Only the stretch of the listing below that runs from the line with "Verdict before the" through the line with "line 600, in" is to be printed, exactly and with both ends.

---------- Records ----------

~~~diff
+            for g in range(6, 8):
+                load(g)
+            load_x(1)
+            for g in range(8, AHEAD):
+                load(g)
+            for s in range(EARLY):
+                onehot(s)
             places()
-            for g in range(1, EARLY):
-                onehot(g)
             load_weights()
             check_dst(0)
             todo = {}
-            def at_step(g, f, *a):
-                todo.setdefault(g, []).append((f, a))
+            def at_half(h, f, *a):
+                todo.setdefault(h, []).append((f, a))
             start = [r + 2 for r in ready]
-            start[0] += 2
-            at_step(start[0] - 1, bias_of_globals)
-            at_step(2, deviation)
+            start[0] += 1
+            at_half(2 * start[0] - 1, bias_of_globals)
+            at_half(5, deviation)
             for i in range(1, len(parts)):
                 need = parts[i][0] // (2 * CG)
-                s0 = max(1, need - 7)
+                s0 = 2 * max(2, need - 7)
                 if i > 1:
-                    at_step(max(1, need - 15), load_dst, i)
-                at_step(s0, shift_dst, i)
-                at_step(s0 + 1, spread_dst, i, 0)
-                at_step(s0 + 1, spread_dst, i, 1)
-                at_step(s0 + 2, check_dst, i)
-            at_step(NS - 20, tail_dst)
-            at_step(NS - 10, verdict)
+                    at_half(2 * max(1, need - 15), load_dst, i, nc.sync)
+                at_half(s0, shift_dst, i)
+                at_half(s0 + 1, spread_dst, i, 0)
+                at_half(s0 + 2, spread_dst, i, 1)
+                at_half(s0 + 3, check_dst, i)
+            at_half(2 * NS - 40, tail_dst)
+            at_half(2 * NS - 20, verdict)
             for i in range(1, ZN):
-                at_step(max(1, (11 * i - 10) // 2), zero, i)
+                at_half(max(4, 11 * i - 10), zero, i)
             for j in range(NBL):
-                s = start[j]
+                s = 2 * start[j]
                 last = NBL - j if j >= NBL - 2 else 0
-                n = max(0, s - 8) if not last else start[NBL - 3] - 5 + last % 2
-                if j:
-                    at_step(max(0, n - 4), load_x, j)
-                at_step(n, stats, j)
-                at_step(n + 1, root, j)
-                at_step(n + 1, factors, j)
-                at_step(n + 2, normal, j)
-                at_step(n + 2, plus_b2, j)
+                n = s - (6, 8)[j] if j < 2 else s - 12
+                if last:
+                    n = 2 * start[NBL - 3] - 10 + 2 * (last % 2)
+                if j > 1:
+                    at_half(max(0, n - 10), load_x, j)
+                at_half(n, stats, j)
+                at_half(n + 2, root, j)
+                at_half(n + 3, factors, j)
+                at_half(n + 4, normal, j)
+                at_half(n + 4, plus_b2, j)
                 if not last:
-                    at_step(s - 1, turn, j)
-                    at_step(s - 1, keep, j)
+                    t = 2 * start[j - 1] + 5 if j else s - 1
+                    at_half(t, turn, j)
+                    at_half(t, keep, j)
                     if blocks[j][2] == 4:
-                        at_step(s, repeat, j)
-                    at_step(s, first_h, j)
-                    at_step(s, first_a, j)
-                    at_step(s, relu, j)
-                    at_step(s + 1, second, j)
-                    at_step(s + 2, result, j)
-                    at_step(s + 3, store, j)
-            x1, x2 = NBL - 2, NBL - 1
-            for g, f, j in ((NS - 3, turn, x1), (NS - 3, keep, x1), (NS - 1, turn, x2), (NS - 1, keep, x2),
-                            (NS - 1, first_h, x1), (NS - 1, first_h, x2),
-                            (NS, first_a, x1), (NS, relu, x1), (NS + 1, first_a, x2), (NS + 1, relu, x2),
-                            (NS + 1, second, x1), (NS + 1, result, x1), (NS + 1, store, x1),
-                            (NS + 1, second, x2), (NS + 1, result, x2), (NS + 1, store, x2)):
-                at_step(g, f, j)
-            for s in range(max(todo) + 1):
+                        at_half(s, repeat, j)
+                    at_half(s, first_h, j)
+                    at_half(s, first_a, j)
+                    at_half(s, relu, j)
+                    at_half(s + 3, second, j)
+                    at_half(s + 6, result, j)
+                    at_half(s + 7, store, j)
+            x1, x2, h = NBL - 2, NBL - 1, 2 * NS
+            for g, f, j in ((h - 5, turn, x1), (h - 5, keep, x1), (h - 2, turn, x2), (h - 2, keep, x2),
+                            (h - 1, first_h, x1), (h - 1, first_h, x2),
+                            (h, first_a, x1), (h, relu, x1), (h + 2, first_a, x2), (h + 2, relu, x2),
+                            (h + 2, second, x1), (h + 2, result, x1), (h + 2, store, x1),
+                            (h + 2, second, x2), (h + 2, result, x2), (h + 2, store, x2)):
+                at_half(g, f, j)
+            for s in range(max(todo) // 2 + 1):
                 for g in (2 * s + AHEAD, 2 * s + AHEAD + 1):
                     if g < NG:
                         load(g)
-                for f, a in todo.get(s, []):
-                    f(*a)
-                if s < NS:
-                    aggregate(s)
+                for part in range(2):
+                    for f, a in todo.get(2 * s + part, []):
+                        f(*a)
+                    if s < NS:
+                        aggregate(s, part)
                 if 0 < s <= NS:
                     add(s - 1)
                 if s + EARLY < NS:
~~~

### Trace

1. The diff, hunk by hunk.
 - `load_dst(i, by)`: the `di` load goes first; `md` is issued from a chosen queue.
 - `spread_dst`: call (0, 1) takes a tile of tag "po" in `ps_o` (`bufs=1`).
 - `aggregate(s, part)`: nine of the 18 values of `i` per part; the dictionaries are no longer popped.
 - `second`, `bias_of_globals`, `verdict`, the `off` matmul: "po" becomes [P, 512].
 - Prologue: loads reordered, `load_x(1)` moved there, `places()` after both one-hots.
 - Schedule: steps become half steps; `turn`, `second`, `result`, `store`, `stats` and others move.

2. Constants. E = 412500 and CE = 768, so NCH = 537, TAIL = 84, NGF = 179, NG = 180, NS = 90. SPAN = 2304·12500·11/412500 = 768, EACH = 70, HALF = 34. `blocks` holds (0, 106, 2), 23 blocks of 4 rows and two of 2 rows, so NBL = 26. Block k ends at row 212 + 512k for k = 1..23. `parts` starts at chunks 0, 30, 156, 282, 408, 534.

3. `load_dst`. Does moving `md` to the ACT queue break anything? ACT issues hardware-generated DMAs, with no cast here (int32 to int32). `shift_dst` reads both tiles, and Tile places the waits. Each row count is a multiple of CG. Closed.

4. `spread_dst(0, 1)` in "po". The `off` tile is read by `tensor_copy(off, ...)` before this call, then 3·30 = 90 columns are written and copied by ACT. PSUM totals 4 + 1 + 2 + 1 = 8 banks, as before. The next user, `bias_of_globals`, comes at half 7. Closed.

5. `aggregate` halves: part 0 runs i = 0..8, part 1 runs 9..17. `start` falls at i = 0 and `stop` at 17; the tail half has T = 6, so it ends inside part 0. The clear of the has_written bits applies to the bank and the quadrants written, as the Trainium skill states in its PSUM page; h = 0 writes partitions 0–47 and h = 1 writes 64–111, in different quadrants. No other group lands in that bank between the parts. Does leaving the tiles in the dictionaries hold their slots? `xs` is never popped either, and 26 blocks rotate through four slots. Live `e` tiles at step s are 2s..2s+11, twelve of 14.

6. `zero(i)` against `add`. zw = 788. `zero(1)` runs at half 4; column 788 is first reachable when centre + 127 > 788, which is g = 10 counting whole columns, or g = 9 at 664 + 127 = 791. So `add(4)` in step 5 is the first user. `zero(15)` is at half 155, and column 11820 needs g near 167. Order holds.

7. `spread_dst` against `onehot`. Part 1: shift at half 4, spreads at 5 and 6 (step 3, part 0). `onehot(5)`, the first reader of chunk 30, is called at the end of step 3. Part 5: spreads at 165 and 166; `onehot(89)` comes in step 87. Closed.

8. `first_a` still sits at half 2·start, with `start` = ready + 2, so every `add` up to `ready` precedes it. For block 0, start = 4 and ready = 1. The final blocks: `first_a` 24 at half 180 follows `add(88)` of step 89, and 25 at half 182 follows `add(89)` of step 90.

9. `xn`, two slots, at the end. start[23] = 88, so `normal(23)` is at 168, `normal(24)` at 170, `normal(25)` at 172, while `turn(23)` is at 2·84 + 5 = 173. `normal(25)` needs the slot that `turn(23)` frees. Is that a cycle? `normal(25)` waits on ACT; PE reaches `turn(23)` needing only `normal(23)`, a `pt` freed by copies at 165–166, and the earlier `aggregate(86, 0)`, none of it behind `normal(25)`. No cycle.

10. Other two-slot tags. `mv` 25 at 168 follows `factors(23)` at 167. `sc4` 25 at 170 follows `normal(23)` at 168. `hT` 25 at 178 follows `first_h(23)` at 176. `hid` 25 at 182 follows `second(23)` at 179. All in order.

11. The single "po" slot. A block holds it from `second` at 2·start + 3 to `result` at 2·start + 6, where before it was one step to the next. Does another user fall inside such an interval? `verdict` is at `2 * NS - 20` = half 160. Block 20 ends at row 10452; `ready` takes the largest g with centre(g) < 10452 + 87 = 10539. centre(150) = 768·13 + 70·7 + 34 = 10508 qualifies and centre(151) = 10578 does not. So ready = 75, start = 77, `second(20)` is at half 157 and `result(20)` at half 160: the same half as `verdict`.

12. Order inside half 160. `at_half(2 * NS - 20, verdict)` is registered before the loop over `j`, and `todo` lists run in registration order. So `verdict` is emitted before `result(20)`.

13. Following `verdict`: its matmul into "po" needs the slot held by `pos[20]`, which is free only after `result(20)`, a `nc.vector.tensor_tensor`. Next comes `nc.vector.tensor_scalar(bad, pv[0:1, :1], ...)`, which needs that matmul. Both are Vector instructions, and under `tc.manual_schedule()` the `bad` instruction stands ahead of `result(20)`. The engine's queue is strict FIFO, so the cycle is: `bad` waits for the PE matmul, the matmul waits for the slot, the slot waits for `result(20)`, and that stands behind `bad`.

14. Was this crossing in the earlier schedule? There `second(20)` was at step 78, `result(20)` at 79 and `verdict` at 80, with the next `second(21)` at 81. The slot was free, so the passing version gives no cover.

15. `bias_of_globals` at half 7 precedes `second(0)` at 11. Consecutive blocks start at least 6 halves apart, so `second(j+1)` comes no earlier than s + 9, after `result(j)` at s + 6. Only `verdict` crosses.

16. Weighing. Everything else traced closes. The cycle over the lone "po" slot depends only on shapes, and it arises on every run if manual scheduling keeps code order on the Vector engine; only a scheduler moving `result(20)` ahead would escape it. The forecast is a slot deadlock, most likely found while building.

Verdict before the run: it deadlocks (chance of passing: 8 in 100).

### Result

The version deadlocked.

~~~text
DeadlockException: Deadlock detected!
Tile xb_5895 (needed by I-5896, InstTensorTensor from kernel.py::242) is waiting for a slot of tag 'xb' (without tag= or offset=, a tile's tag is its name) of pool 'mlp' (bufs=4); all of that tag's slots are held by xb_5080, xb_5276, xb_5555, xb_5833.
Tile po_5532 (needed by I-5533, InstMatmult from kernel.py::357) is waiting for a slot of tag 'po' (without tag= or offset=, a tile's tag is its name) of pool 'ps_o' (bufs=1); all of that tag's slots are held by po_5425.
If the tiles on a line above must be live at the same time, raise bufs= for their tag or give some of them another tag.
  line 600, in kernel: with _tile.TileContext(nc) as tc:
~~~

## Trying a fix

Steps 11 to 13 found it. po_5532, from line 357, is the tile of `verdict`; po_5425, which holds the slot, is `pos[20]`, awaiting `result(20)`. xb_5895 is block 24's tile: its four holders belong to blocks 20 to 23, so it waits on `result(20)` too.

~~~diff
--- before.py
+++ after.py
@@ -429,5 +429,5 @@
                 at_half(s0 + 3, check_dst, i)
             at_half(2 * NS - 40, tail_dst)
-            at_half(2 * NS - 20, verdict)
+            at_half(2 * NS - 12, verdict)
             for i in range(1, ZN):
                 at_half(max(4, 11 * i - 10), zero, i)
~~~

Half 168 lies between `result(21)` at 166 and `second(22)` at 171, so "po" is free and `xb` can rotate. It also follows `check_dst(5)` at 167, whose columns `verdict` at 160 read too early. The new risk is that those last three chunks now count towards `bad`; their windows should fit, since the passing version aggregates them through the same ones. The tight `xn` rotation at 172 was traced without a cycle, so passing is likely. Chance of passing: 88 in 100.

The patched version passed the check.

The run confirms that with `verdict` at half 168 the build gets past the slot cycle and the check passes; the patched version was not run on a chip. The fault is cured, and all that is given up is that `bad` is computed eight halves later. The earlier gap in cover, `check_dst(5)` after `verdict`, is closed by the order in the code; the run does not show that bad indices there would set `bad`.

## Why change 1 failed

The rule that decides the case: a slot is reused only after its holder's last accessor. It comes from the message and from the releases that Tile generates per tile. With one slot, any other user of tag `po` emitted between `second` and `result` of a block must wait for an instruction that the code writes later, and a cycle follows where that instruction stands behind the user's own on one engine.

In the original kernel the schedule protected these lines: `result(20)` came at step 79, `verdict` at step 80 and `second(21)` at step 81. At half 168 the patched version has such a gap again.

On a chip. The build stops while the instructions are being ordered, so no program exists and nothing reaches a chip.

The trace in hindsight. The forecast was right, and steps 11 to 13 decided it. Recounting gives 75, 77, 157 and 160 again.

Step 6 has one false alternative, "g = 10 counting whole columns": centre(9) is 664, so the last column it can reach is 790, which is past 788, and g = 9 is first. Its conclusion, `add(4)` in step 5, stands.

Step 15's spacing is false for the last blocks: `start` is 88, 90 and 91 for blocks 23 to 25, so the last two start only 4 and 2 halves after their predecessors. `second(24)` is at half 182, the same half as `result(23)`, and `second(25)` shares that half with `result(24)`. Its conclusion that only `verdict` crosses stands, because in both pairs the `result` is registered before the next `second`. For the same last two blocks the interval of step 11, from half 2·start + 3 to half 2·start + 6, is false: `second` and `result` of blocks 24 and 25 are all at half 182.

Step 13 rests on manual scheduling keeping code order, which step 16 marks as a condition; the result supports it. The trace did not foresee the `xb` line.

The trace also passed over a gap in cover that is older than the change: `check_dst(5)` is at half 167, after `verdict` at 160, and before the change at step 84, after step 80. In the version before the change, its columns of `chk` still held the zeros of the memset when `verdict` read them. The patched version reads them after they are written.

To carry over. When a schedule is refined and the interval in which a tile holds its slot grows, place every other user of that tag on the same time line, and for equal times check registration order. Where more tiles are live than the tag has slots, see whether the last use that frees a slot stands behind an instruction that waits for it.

----------

Response for this exercise:
Verdict before the run: it deadlocks (chance of passing: 8 in 100).

### Result

The version deadlocked.

~~~text
DeadlockException: Deadlock detected!
Tile xb_5895 (needed by I-5896, InstTensorTensor from kernel.py::242) is waiting for a slot of tag 'xb' (without tag= or offset=, a tile's tag is its name) of pool 'mlp' (bufs=4); all of that tag's slots are held by xb_5080, xb_5276, xb_5555, xb_5833.
Tile po_5532 (needed by I-5533, InstMatmult from kernel.py::357) is waiting for a slot of tag 'po' (without tag= or offset=, a tile's tag is its name) of pool 'ps_o' (bufs=1); all of that tag's slots are held by po_5425.
If the tiles on a line above must be live at the same time, raise bufs= for their tag or give some of them another tag.
  line 600, in kernel: with _tile.TileContext(nc) as tc:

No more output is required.